Aurel membuka pintu dan mulai melangkah masuk sementara aku ragu-ragu di ambang pintu. Apa yang harus kulakukan? Masuk rumah Fauzi tanpa sepengetahuan pemiliknya kedengarannya adalah hal buruk. Tapi melihat Aurel yang tak sabar menungguku, akhirnya aku masuk juga.
Pikiran lain muncul saat aku masuk. Kenapa rumah ini gelap sekali? Seolah-olah tidak ada orang di rumah bila Fauzi sekolah. Memangnya kemana kedua orang tua Fauzi? Apa mereka berdua bekerja? Kuabaikan semua pertanyaan itu. Aurel pasti akan segera menjelaskan semuanya, pikirku.
Seolah-olah sudah hafal mati seisi rumah, Aurel menyalakan lampu tengah tanpa perlu mencari-cari atau menebak-nebak. Kakinya langsung melangkah menyebrangi ruang tamu. Dia menghilang di balik lemari kaca yang membatasi ruang tamu dan ruang lainnya. Aku langsung melangkah mengikutinya.
Setelah melewati lemari kaca, ruang dalam lebih mengesankan lagi; di sebelah kiri ada ruang TV dengan sofa dan TV flat besar yang menggiurkan, sementara di sebelah kanan ada ruang makan yang bersebrangan dengan dapur dan ada pintu belakang yang sepertinya mengarah ke kebun belakang. Semua peralatan di rumah ini seakan-akan meneriakkan kata ‘mewah’. Aku jadi penasaran seberapa kaya orang tua Fauzi.
Aurel masuk ke satu-satunya pintu–yang kuduga menuju kamar–yang ada dihadapan kami. Pintu itu lagi-lagi tidak terkunci, seolah-olah pemiliknya membiarkan saja bila ada maling masuk.
“Masuk, La, ini kamar Fauzi.” Tangan Aurel menarik tanganku yang masih membeku.
“Kamar Fauzi?” Tanyaku setelah tersadar dari keterkejutanku. “Kamar orangtuanya di mana?”
“Orang tuanya...,” Aurel berkata ragu-ragu. “Nanti aku jelasin.
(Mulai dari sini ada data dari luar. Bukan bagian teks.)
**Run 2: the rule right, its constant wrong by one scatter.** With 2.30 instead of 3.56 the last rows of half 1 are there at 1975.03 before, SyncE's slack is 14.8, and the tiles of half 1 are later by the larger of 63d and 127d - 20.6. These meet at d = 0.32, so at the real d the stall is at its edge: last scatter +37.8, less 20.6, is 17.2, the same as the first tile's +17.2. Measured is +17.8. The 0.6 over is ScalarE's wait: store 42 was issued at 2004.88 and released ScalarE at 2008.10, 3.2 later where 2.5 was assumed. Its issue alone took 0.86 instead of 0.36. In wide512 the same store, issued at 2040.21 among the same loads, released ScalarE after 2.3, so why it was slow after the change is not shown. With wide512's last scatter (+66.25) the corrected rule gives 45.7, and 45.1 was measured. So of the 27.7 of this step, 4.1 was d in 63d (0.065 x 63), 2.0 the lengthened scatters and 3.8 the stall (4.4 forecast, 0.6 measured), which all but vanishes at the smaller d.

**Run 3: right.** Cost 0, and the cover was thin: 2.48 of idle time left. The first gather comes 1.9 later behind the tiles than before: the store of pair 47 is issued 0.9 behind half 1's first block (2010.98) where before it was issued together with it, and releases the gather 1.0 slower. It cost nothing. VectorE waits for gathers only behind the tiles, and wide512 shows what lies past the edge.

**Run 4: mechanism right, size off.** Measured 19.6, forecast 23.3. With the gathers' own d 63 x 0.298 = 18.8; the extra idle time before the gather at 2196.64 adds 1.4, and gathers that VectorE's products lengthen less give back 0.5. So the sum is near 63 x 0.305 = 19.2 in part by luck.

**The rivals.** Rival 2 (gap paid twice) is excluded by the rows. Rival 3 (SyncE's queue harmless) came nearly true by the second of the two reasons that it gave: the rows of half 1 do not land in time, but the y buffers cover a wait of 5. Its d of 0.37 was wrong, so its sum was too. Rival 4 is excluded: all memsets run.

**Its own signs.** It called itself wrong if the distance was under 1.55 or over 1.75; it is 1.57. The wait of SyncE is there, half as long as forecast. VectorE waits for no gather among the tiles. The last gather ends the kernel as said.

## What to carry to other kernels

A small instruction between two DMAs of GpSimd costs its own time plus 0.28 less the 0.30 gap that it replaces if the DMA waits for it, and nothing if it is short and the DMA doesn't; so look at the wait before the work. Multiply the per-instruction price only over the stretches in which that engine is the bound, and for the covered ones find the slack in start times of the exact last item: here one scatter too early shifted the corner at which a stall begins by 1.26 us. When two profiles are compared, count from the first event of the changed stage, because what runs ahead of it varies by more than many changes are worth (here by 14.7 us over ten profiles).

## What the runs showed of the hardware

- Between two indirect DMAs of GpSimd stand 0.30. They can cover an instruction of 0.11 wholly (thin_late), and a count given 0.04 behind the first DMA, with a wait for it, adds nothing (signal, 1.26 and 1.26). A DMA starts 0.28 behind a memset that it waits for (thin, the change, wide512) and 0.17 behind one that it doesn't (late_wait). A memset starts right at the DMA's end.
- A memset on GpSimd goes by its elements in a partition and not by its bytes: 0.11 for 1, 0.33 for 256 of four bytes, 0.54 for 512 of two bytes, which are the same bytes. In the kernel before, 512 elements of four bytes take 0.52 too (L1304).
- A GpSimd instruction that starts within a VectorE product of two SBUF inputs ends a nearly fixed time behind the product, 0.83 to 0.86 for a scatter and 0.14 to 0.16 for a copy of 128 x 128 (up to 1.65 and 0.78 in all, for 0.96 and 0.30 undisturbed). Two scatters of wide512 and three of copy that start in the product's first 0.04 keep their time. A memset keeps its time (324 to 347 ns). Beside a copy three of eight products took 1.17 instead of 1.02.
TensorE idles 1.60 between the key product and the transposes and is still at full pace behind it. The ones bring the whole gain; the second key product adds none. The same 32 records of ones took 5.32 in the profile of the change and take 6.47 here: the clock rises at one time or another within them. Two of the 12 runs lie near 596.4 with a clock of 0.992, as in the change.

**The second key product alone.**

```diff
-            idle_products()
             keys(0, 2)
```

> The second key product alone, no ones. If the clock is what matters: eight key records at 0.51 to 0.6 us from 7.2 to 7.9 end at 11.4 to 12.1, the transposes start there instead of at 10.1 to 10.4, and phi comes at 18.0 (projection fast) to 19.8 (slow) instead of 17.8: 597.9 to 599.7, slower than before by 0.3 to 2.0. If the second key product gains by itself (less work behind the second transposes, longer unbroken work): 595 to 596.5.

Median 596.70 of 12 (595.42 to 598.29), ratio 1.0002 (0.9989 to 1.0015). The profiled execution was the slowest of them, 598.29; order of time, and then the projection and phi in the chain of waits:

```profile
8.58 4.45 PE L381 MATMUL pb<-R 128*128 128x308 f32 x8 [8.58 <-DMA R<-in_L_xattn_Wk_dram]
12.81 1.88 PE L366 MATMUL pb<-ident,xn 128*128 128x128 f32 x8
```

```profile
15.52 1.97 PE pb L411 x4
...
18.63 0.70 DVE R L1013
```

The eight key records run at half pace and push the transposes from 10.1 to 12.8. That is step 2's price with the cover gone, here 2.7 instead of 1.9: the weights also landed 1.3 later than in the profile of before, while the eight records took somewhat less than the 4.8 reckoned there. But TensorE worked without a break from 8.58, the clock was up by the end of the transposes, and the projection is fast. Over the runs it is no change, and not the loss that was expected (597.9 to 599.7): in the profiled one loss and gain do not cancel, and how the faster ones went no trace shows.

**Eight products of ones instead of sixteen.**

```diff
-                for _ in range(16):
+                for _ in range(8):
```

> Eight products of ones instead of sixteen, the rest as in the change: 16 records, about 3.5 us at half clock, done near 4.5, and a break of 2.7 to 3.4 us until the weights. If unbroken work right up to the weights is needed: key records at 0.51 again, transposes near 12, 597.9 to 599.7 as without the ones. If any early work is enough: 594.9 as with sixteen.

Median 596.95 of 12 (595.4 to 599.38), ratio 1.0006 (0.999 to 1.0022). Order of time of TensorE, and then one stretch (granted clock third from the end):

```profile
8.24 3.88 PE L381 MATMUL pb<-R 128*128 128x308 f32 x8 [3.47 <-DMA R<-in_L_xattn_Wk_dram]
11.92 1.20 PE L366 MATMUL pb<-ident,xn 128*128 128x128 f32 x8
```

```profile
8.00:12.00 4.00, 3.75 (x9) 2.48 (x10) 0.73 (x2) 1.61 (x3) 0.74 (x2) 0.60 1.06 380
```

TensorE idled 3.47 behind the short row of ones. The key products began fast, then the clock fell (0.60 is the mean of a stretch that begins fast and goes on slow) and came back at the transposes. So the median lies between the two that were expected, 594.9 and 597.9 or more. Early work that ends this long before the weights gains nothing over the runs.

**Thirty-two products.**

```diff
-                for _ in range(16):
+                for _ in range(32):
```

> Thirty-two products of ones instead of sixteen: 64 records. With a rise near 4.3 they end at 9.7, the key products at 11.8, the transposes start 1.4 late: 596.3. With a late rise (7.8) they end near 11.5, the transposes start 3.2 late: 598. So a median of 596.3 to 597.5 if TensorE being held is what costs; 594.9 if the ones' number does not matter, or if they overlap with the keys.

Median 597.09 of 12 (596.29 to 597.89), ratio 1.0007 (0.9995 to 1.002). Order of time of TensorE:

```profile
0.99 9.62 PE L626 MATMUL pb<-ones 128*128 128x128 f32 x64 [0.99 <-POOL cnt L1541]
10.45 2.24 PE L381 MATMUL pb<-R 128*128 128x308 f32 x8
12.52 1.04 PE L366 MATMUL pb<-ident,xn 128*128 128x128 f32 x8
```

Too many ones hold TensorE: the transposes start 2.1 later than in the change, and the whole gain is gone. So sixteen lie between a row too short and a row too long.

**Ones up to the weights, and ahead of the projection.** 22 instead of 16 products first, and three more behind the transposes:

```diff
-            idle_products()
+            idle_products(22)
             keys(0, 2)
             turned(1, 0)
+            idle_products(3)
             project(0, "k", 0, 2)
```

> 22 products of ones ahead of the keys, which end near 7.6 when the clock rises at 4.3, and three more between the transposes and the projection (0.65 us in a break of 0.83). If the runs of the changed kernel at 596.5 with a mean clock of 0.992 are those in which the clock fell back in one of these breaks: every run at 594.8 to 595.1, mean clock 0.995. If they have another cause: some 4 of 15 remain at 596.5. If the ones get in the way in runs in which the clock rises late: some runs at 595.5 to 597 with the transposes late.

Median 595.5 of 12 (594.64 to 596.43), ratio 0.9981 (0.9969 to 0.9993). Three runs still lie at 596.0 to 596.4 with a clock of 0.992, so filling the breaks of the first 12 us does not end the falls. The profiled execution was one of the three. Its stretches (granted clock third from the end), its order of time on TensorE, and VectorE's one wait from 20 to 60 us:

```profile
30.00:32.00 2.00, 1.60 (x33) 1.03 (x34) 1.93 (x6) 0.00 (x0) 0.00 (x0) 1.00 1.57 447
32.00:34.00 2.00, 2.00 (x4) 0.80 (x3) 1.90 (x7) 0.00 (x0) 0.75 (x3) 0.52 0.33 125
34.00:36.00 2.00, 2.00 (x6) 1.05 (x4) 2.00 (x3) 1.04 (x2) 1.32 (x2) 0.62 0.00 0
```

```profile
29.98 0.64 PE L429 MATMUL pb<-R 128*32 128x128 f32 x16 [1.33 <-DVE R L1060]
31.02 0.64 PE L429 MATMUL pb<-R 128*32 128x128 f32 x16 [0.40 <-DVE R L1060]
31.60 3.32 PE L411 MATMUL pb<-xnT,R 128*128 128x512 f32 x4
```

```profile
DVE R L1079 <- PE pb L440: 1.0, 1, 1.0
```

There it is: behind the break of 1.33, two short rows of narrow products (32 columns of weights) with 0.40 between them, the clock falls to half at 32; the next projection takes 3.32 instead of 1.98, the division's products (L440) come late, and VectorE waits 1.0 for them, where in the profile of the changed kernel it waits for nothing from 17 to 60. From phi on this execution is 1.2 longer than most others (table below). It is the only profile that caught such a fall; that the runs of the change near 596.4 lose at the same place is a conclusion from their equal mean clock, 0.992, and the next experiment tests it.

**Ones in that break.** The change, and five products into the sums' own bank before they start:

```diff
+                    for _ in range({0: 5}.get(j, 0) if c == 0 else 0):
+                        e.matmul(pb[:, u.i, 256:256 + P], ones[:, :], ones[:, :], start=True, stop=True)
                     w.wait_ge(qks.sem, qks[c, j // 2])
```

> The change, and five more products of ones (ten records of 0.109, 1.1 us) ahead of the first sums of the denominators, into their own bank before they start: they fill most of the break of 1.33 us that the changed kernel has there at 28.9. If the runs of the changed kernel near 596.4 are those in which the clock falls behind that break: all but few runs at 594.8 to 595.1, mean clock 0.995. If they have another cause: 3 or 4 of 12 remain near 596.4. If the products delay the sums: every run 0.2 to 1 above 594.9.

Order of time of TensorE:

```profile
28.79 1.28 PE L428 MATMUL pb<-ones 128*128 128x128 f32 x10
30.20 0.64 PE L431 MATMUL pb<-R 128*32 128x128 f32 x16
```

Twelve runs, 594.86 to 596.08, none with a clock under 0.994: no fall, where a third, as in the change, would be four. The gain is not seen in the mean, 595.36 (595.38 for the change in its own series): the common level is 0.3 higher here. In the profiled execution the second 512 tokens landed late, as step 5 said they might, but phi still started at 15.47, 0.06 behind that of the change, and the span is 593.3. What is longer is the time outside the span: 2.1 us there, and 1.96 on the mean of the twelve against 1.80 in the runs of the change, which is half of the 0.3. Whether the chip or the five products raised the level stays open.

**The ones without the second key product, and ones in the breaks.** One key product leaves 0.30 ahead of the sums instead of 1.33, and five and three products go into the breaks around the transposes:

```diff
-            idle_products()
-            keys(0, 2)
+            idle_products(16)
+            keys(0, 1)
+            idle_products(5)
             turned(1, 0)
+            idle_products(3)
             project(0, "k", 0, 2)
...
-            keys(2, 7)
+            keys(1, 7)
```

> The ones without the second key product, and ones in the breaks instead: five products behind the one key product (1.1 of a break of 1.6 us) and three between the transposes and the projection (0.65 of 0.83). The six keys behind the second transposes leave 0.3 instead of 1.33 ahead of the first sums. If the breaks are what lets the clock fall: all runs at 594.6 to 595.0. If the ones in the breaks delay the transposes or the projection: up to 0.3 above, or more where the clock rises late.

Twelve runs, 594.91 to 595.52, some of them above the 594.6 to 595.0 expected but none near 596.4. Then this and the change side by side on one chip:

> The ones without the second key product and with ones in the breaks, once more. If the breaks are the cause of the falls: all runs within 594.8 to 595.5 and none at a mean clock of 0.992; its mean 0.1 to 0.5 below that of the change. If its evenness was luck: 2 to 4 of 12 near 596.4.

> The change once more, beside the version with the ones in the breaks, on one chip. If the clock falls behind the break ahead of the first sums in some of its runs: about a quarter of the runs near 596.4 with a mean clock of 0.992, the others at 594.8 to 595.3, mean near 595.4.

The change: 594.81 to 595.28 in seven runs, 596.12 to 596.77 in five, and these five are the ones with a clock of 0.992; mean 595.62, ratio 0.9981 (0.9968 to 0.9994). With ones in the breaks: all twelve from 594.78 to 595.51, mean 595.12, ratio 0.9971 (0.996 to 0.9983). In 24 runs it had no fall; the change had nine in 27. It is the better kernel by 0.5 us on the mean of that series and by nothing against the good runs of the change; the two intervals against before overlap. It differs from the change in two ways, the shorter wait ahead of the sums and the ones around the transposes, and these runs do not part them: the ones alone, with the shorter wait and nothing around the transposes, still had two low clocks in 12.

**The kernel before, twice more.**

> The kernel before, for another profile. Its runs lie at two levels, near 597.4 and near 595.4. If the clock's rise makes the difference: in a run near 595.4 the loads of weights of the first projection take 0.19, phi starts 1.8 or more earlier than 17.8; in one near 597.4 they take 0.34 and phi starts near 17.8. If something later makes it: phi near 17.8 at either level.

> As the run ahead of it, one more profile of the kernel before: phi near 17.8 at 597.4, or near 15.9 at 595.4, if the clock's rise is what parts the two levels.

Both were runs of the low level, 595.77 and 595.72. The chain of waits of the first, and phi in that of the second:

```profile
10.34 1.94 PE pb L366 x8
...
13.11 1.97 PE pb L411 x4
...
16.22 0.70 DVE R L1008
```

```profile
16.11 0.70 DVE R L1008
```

Fauzi dateng kurang lebih 15 menit lagi, kalau dia tau kita di sini, dia bisa marah.”
“Kamu sering kesini tanpa sepengetahuan dia?”
“Baru kali ini.” Jawabnya sambil duduk dan mengacak-acak isi lemari Fauzi, seperti mencari sesuatu. “Nah ini dia!” Aurel mengeluarkan buku besar bersampul hitam bertuliskan ‘album foto’. Dimasukkannya album foto itu ke dalam tasnya. “Ayo kita balik La.” Aurel membereskan semua barang yang dikeluarkannya–caranya membereskan barang membuatku kagum, rapi sekali, seperti tidak ada yang berubah–kemudian beranjak melangkah keluar kamar. Aurel menutup semua pintu dan membuat kesan seolah-olah tidak ada dua orang yang masuk untuk mencuri album.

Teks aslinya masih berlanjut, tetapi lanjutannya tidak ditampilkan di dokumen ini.